Not long after this was the 30th anniversary of Hammer’s first Gothic horror film, The Curse of Frankenstein, and the BBC commemorated it with a documentary, Hammer: The Studio That Dripped Blood, and a season of Hammer weekend double-bills. Dracula, Prince of Darkness was paired with The Evil of FrankensteinThe Nanny with Rasputin, the Mad Monk. If Dracula was my conversion to Hammer, by this time I was a committed disciple. As I grew older, I would familiarize myself with the entire canon of Hammer horror films, acquainting myself intimately with Dracula, Frankenstein, zombies, werewolves, mummies and all manner of reptilian monster. Later, I read David Pirie’s seminal A Heritage of Horror and approached the films on another, more adult level.

That’s not to say I wasn’t for turning. There was a period in my late teens when, as an evangelical in the religious sense, I became convinced I could not reconcile my love of Hammer films with my Christian faith. Full of zeal for Christ, I scrubbed my Hammer titles and vowed not to return to them – but I did. The lure of Hammer was too strong. When I had eventually left behind my naïve fundamentalist enthusiasm, Hammer was there waiting for me. Horror found me again.

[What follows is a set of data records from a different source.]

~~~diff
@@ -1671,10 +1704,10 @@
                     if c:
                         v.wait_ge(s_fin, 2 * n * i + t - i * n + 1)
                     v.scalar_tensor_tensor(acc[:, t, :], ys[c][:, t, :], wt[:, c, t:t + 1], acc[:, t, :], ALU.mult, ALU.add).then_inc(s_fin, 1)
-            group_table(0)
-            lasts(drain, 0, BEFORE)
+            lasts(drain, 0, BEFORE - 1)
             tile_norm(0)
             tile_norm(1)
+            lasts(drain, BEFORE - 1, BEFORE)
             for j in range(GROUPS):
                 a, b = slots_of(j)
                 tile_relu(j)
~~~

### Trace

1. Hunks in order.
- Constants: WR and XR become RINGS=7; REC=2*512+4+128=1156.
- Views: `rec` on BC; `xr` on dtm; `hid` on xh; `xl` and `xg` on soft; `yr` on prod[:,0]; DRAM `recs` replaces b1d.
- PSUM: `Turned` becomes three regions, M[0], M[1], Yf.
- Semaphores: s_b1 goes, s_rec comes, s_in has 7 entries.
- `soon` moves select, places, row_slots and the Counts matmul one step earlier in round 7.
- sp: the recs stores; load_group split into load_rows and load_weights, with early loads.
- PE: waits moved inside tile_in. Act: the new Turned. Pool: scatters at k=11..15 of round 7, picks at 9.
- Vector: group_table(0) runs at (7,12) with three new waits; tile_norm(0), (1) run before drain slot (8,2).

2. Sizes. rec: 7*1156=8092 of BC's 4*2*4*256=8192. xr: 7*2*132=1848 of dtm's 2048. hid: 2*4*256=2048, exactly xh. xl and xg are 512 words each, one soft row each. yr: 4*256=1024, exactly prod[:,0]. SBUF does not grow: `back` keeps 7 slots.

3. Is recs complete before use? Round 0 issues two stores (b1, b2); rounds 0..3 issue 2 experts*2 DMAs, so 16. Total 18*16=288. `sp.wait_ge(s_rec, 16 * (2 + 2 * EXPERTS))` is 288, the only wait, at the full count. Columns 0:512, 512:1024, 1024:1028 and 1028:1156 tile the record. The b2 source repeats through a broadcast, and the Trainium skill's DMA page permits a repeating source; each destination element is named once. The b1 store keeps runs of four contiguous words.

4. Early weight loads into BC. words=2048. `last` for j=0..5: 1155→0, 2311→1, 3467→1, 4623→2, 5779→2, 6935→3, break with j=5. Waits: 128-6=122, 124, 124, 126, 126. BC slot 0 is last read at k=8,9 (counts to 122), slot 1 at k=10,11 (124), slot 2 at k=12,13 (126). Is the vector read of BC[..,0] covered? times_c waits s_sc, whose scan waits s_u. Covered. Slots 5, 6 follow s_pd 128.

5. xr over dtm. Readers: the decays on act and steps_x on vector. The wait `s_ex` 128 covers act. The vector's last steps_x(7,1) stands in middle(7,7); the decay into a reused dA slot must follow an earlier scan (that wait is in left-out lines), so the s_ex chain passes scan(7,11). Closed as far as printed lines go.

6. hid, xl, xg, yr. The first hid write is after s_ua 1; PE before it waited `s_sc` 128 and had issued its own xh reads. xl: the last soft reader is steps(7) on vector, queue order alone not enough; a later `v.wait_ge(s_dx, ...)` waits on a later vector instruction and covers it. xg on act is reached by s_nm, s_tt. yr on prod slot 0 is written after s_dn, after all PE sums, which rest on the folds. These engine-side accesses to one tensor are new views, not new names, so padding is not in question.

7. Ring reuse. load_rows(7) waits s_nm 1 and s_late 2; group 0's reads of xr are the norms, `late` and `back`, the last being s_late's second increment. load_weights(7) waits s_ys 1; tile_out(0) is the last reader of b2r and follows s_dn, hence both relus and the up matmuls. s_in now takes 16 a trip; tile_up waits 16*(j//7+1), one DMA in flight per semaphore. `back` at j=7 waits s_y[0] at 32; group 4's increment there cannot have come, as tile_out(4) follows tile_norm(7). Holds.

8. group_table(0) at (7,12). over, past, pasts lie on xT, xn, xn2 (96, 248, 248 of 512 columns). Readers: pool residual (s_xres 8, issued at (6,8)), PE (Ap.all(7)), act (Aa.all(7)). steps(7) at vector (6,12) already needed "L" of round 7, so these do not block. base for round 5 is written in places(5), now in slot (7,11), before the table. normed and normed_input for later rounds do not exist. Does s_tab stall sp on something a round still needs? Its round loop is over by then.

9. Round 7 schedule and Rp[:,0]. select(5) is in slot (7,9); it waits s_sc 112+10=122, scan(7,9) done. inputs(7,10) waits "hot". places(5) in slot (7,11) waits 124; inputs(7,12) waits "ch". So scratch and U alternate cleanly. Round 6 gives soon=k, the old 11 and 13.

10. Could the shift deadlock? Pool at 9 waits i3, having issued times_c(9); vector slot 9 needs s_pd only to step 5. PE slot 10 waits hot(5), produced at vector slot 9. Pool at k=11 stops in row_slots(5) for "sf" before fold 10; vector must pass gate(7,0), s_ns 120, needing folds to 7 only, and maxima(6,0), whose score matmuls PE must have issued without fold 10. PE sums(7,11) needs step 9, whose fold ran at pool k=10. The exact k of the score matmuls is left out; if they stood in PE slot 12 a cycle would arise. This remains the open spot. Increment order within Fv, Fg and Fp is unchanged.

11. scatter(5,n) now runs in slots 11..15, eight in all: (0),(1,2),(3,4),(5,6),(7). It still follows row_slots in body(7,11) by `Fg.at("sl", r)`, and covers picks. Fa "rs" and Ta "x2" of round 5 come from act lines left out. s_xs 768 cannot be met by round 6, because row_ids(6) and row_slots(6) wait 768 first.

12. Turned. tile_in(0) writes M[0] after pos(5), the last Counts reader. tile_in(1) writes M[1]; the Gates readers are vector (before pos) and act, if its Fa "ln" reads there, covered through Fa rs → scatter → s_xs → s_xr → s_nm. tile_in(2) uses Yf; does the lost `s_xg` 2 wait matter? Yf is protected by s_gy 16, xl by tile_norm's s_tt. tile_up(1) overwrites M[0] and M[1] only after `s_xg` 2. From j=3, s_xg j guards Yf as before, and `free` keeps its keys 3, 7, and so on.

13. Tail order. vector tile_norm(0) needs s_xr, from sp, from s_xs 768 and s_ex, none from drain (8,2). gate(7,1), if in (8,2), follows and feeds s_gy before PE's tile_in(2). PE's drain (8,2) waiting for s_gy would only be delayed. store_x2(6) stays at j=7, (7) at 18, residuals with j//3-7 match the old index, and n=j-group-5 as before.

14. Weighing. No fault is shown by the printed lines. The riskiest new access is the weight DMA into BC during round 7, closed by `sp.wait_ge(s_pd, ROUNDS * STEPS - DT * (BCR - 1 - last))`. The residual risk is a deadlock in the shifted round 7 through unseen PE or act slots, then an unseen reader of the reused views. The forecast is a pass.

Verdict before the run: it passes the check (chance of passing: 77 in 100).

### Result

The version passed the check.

An obsession with horror, like any obsession, especially those that seized us while we were young, takes on evangelical overtones for those it holds. It becomes the source of visions, by day and by night (I have visited Bray Studios, the home of Hammer Films from 1951 to 1966, at least a dozen times in my dreams). It becomes the chief element of rituals, like my dawn ritual of watching Hammer, wearing the ceremonial robe of my bed sheet or duvet. Other followers become brothers and sisters, fellow devotees who understand the magic lost on outsiders.

As I think about my devotion, I realize it brings a kind of comfort to me. My preferred manner of settling down to a Hammer horror is still laying down, shrouded in blankets. To revisit a cherished Hammer movie is to cosy up with something familiar, something safe that belongs to a tradition I have valued since childhood.

The director Terence Fisher, the Hammer pioneer who made DraculaThe Curse of Frankenstein and well over a dozen other films for the company, envisaged evil not as ugly and repulsive, but as attractive. Biographer Winston Wheeler-Dixon termed this theme “the charm of evil.” It was this charm, working its powers through Dracula’s hypnotic glare and Baron Frankenstein’s cold and reckless pursuit of power over life and death, that seduced me almost three decades ago – and of which I remain its willing captive.